Third Derivative Calculator
Find the third derivative of any function with this calculator. Also, learn the process of computing the derivatives by reading the solved steps.
How to use this tool?
The third derivative calculator is pretty straightforward. It requires three steps.
- Enter the function.
- Choose the variable.
- Click Calculate.
It automatically calculates the first and second derivatives for the inputted function.
What is the third derivative?
Before defining the third derivative, it is important to know its background context.
At its core, a derivative represents the rate at which a function's value changes as its input changes. The first derivative, f′(x), measures the slope of the tangent line to the function at any point, providing insight into the function's rate of change.

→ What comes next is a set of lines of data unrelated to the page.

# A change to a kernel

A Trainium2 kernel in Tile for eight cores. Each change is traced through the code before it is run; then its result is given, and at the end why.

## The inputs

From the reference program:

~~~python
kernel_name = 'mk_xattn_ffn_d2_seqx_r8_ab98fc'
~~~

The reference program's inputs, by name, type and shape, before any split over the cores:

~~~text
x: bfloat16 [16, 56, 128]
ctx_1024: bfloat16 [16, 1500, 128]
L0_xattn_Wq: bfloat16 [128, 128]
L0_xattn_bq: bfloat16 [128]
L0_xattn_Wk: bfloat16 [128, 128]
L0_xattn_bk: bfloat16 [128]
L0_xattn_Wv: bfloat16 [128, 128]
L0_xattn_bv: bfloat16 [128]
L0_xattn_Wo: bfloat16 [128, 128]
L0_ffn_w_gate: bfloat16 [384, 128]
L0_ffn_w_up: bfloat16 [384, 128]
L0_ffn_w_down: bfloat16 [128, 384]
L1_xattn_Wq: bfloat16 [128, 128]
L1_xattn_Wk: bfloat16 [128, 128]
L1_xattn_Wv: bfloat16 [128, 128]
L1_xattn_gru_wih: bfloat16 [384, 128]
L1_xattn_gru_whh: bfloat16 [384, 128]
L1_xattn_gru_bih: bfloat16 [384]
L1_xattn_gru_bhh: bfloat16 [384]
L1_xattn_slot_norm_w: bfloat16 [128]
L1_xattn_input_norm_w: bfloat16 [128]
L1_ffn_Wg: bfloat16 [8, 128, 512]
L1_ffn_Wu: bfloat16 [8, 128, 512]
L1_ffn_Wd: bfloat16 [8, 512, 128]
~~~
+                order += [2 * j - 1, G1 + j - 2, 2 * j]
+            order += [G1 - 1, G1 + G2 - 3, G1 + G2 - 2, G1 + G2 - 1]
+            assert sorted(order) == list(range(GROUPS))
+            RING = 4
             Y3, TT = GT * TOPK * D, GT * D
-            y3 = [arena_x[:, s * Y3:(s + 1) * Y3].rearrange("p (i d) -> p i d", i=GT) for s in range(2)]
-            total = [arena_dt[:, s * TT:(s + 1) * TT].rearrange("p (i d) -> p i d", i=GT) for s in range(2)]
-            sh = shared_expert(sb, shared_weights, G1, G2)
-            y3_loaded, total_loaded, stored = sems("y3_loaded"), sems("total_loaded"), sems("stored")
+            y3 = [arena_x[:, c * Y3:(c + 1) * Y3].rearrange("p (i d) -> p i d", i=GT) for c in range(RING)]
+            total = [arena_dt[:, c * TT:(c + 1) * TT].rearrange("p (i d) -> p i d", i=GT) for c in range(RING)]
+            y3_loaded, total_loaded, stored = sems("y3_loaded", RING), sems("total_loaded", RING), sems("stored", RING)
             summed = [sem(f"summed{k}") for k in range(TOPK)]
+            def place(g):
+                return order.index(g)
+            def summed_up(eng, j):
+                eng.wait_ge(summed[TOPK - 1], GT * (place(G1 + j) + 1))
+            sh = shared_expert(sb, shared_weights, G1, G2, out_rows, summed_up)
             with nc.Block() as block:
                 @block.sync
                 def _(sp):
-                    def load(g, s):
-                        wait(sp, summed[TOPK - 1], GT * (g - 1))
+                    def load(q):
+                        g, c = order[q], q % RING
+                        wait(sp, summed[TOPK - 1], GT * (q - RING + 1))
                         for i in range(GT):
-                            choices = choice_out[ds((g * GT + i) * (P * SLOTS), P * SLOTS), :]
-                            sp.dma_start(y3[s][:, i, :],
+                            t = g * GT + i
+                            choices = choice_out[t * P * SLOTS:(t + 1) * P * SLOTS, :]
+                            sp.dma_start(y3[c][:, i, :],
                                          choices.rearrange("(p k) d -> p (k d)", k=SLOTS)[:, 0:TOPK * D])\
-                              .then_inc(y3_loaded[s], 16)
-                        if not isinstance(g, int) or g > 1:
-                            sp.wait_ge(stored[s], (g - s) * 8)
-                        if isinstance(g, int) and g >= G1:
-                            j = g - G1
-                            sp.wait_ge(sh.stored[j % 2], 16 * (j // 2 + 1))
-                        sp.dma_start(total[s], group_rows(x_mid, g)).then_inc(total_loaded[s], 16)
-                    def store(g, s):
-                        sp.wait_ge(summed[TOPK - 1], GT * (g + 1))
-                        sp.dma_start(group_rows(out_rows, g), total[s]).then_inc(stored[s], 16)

The second derivative, f′′(x), is crucial for understanding a function's curvature. It tells us how the slope of a function changes, indicating whether a function is concave up or down at a given point.
The third derivative, f′′′(x), is the rate of change of the rate of change of the rate of change of a function. In simpler terms, it measures how the curvature of a function changes.
The formula for the third derivative:
The formula for the third derivative of a function, in its most general form, is derived by applying the process of differentiation three times to the function.
In mathematical terms, if f(x) is a function, the third derivative f′′′(x) is calculated as:
\[f'''(x) = \frac{d}{dx}\left(\frac{d^2f}{dx^2}\right)\]
This formula represents the continuous application of the differentiation process, each step building on the previous one. The third derivative can be more complex to compute, especially for functions that are not straightforward.
However, it follows the fundamental principles of differentiation, applying the same rules and methods used for finding the first derivative and second derivatives.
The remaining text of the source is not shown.